(Dataset records)
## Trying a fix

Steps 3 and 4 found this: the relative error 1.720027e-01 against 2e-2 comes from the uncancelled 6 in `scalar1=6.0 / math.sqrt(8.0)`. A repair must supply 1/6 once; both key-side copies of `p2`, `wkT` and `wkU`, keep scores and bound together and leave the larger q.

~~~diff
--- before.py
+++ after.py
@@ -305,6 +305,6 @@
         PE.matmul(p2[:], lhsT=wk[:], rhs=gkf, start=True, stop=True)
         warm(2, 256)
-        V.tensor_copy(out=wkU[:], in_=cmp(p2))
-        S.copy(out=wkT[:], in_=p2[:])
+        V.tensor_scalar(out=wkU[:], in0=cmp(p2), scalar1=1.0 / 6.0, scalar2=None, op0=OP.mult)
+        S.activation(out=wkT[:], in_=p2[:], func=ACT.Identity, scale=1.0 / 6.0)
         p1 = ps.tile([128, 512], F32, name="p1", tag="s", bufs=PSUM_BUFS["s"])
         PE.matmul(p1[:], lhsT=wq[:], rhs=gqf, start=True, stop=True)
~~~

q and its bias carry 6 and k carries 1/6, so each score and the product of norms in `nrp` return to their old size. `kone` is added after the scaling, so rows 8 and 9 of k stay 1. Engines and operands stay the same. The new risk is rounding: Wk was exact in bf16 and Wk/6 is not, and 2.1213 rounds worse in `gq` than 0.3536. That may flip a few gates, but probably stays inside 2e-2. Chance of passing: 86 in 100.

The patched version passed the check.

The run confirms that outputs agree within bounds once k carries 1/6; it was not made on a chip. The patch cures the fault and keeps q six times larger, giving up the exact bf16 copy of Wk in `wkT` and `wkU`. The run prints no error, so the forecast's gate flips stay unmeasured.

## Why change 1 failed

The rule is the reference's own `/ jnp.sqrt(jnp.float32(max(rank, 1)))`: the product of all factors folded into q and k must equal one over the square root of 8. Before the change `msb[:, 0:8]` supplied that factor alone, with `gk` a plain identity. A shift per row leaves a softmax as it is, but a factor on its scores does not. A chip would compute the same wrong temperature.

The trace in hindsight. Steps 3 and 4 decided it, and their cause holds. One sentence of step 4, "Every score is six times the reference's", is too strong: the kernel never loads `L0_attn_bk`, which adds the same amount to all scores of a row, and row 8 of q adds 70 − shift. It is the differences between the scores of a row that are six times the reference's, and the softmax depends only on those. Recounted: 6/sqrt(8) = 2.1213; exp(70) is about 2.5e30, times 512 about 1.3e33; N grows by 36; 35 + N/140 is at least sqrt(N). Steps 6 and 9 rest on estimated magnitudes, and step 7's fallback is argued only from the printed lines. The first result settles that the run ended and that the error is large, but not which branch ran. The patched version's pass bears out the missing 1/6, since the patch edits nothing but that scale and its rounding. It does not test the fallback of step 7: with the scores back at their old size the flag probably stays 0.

(Problem details) Your answer must be the lines above from the one containing "scale=1.0 / 6.0)" to the one containing "## Why change 1 failed", both included, restated word for word.

(Written solution)
+        S.activation(out=wkT[:], in_=p2[:], func=ACT.Identity, scale=1.0 / 6.0)
         p1 = ps.tile([128, 512], F32, name="p1", tag="s", bufs=PSUM_BUFS["s"])
         PE.matmul(p1[:], lhsT=wq[:], rhs=gqf, start=True, stop=True)
~~~

q and its bias carry 6 and k carries 1/6, so each score and the product of norms in `nrp` return to their old size. `kone` is added after the scaling, so rows 8 and 9 of k stay 1. Engines and operands stay the same. The new risk is rounding: Wk was exact in bf16 and Wk/6 is not, and 2.1213 rounds worse in `gq` than 0.3536. That may flip a few gates, but probably stays inside 2e-2. Chance of passing: 86 in 100.

The patched version passed the check.

The run confirms that outputs agree within bounds once k carries 1/6; it was not made on a chip. The patch cures the fault and keeps q six times larger, giving up the exact bf16 copy of Wk in `wkT` and `wkU`. The run prints no error, so the forecast's gate flips stay unmeasured.

## Why change 1 failed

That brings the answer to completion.